Virginia McKenna with Lambs

 

 

Here below is an extract from an interview she did some time ago which gives an insight into how she got into and flourished in the acting profession :-

I was born in London in 1931. My father was chief auctioneer at Christies and my mother was a wonderful pianist. She was in cabaret act called ‘That Certain Trio’ and they played the Savoy and other high profile venues.

My parents divorced when I was four. I lived with my father and we moved to Slinfold. I actually wrote to the people who now live in my old home and they asked if I would like to come and visit. I went and had coffee with them, walked around the garden and saw where my bedroom was.

I attended Herons Ghyll School near Horsham until the war started. I was boarding at the school and we were in the shelter every night. My father wanted me to be safe so he asked my mother to take me to South Africa. We sailed over and I lived there for six years.

 

I returned to England and to Herons Ghyll aged 14 and took what was called a Higher Certificate. I was always very interested in writing, reading and literature. I wanted to go to University to read English in order to become a journalist, but I had to earn my money more quickly.

My parents had seen me in school plays and encouraged me to go into acting. I went to an audition at The Old Vic but failed. I was however accepted at the Central School of Speech and Drama, where I satisfied my more academic side by taking a diploma course too.

An agent saw me in one of the school performances and told me he would like to look after me once I left drama school. He found me some work over the school holidays at the Dundee Repertory – a place where many famous actors have started out – Richard Todd springs to mind as one of them – and I absolutely loved it. I felt I was ready to learn out oi the field so I spoke to the Head Mistress and asked if she would allow me to leave a year early. I felt that I was ready. Fortunately, she said ‘yes’.

Today there are so few reps around so people finishing drama school nowadays usually have to start in television, where the technique is completely different from theatre. In theatre, not only do you have to portray your feelings, you have to project them to the front row of the stalls and to the back row of the upper circle. That is a challenge.

Whilst I was at Dundee, playing Estella in Great Expectations, I was watched by Daphne Rye. She was a representative of H.M Tennent, a big London theatre company of the time. They were casting a play called ‘A Penny for a Song’ and thought I would be right for the part of Dorcas. So I left Scotland for the Haymarket Theatre.

I was in some amazing productions with incredible people. H.M Tennent was also putting on A Winter’s Tale with John Gielgud, Dianna Wynyard and Flora Robson, and I went into that and played Perdita. I was very nervous.
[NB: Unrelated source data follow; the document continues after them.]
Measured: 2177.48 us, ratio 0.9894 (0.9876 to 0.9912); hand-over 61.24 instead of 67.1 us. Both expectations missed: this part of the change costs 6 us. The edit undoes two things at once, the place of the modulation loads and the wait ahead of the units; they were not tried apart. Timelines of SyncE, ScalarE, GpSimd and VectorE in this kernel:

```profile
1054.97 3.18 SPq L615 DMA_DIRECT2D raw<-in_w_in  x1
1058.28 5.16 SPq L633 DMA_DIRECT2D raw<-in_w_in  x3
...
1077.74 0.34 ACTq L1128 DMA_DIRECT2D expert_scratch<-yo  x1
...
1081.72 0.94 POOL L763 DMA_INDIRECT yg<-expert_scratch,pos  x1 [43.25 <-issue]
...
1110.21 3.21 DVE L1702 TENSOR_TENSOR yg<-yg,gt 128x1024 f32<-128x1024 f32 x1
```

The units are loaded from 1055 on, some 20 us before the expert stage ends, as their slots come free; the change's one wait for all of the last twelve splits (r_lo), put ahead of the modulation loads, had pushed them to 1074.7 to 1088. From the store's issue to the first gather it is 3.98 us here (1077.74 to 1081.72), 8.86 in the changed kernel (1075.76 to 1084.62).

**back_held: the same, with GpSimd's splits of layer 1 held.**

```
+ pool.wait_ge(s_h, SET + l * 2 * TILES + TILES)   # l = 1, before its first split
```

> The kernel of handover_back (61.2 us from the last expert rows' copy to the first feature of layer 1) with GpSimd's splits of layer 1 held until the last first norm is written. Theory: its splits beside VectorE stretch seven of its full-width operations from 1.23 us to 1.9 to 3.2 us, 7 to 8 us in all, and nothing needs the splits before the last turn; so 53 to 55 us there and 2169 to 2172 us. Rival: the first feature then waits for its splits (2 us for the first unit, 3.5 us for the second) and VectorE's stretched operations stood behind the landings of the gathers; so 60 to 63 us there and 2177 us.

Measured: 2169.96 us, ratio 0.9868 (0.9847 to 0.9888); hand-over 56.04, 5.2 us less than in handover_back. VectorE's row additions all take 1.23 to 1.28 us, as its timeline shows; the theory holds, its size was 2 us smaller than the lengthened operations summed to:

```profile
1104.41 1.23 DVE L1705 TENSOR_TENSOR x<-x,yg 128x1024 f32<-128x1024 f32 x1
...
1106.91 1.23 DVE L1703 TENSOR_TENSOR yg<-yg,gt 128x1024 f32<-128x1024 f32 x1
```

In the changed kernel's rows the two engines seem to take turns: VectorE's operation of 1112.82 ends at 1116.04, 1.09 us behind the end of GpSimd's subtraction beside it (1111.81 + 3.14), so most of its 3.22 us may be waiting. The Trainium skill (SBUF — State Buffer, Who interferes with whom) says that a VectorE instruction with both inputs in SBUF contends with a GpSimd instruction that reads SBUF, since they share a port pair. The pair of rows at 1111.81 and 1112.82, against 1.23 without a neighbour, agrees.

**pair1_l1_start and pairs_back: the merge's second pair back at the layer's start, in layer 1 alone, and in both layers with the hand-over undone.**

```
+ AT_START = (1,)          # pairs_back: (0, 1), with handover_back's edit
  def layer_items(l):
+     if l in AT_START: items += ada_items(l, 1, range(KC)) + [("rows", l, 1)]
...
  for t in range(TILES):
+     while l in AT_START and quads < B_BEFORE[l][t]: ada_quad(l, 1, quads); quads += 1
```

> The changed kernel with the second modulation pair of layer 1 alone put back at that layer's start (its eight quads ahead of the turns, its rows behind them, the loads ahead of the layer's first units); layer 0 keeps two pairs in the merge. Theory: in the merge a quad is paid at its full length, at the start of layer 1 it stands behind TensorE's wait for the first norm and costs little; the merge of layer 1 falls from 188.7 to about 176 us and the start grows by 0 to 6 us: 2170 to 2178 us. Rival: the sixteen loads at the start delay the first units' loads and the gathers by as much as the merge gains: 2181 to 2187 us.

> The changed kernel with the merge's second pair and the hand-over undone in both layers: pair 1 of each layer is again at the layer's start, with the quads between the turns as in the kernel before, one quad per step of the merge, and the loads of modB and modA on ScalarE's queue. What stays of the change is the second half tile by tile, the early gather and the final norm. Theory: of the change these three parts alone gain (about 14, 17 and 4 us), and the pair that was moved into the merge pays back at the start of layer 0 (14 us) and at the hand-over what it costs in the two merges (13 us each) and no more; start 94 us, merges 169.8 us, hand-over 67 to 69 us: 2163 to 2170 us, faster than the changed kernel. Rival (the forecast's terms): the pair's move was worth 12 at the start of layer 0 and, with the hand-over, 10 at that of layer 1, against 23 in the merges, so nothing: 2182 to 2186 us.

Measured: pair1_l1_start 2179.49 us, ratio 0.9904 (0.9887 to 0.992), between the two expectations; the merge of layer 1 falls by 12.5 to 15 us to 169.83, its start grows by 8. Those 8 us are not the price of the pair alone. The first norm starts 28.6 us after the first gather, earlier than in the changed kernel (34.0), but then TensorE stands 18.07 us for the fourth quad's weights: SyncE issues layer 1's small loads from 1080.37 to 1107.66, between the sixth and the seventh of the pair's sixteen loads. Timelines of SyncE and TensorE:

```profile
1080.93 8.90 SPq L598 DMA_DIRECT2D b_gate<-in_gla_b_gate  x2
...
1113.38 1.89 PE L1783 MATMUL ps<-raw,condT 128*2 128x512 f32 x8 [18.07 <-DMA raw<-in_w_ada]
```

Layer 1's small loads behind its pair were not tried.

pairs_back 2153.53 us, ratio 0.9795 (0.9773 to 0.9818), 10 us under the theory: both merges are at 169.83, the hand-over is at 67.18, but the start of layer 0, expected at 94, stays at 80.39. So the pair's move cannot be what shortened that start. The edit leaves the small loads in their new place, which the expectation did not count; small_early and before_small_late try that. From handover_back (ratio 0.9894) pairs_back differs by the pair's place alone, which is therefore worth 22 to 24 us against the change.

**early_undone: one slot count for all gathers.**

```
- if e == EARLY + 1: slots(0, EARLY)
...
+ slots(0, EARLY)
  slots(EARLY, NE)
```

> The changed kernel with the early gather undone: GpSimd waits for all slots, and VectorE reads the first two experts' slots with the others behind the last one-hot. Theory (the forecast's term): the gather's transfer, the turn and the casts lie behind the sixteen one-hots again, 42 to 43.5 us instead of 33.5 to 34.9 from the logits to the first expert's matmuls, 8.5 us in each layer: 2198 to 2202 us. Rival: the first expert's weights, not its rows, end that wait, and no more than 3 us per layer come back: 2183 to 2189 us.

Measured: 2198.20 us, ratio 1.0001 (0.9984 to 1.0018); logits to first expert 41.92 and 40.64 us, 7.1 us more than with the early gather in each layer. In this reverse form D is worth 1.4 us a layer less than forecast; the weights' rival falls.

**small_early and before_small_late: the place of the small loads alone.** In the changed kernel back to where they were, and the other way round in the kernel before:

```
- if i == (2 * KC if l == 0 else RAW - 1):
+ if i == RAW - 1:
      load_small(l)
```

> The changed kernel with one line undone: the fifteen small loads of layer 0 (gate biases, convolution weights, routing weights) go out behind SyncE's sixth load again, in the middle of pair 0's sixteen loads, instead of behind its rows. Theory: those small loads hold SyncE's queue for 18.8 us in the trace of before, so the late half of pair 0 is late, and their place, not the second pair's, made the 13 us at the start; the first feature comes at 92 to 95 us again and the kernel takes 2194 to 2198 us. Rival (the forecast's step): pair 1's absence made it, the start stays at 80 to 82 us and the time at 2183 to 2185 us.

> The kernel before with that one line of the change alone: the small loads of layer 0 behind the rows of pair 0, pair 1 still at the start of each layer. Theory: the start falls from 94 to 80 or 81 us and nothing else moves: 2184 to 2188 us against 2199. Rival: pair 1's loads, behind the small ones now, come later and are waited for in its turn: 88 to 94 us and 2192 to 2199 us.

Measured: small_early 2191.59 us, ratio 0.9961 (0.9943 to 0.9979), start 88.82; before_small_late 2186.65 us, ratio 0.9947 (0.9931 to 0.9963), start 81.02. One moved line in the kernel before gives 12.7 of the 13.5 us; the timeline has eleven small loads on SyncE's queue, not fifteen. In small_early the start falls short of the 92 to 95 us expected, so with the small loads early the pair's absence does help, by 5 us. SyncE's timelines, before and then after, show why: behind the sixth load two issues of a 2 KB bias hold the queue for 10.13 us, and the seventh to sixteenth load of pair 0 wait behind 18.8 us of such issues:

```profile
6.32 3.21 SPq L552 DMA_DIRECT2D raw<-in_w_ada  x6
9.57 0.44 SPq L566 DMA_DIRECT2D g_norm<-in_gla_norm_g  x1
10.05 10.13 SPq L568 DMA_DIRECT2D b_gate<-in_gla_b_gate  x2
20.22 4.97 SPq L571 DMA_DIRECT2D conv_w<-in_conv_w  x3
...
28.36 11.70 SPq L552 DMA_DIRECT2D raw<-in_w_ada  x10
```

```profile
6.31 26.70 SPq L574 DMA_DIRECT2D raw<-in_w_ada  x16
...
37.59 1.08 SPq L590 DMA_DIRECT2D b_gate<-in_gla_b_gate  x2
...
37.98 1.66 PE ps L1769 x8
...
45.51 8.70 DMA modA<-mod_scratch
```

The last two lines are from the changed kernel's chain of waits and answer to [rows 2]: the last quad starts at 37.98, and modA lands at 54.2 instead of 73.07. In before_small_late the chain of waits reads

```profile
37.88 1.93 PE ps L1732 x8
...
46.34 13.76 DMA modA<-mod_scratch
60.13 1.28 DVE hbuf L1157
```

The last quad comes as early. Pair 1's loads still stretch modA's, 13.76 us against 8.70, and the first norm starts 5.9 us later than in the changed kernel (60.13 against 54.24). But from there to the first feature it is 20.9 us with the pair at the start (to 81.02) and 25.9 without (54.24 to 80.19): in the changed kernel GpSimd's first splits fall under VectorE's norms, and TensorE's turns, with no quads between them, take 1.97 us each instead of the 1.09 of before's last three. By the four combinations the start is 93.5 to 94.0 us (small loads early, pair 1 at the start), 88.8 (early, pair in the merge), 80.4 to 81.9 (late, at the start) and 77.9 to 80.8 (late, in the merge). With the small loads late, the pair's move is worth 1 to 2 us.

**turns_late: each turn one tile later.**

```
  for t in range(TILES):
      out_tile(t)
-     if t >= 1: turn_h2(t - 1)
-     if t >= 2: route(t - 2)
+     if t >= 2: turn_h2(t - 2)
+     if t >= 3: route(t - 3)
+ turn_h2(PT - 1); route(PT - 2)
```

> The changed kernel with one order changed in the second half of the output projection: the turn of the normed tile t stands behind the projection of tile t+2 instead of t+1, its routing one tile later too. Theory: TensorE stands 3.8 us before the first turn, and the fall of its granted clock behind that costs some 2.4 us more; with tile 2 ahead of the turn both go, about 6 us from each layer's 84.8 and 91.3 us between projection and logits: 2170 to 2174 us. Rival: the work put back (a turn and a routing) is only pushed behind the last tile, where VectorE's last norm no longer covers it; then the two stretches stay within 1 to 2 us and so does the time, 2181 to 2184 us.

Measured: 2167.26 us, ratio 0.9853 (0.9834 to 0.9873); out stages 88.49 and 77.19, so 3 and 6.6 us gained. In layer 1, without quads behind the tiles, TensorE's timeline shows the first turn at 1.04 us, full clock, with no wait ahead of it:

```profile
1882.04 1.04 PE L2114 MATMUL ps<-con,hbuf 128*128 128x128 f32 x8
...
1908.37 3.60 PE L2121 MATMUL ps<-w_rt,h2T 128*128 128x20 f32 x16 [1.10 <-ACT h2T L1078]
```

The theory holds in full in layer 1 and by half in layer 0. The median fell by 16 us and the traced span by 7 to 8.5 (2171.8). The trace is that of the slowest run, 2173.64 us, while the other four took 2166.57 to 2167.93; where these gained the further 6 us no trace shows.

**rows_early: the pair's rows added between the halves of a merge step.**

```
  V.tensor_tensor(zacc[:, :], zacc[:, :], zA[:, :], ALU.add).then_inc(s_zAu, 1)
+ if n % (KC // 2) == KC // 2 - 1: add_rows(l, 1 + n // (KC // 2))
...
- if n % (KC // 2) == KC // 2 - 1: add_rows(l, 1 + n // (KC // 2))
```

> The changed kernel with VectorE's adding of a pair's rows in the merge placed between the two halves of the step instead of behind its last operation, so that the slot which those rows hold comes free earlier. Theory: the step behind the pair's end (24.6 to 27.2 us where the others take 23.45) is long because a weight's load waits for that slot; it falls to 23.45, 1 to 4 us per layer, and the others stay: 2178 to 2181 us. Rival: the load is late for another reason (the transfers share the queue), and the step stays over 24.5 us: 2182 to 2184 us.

I remember trembling with fear in the aisles with a young actor, Richard Gale,  who played Florizel. I remember John Gielgud came up to us and said ‘You two, what’s the matter?’ We told him we were worried we would not be good enough and he said ‘Nonsense! It will be perfectly fine.’ He gave us a pat on the shoulder and we wondered if someone had done the same for him once. He was the most lovely man.

My first television show was Shout Aloud Salvation, which was a great success. It was live television in those days, so one shoot would take place in one studio and you would literally have to run along the passageways, throwing on a hat or changing as you went, to make it to another studio for the next scene. You can’t stop. If you made a mistake, you had to cover it up.

The Second Mrs Tanqueray, filmed at the Riverside Studios, was my debut film. I don’t think many people have seen that film, which is probably quite good really!

I married Denholm Elliott, who I met on set of The Cruel Sea in 1953. It was a very short marriage. It was not right for either of us, let’s put it like that.

Virginia McKenna marries Denholm Elliott

A Town Like Alice was shot over three months in 1956, which was quite long in those days. I never went to Malaya or Australia, as it was all filmed at Pinewood. There are shots of us withered women prisoners in the last stages of decline, all traipsing through a swamp. We actually plodded through a pond in Burnham Beeches. It was freezing cold, so they were spraying glycerine on our faces to make it seem swelteringly hot!

A wonderful actress of the time called Marie Löhr was also in the film. Marie had known my father. She gave me a beautiful locket that he had given to her years before, and I still treasure it.

I won the BAFTA for Best British Actress, and my co-star Peter Finch won the Best Actor award. It was a surprise to me, as everything is always a surprise. You do what you do. You are not thinking of prizes. Awards are quite hyped these days, but it was a little more reserved in those days. I can’t remember what I said!

At one point I did a series of cameos, as I wanted so much to work with the person I would be doing the scene with. They included Kirk Douglas, Gary Cooper and Donald Sutherland. I was so lucky to have that chance of working in that golden era.

I first met Bill Travers in a play called ‘I Captured the Castle’ by Dodie Smith. I was playing Cassandra, and Bill was given a part and we met. But at that time, in 1953, I was about to marry, Bill was married already, and that was the end of that. We didn’t see each other until a good while later when we met by chance. We were having dinner with different people in the same restaurant and saw each other again. We met up then and never stopped meeting up. We married in 1957.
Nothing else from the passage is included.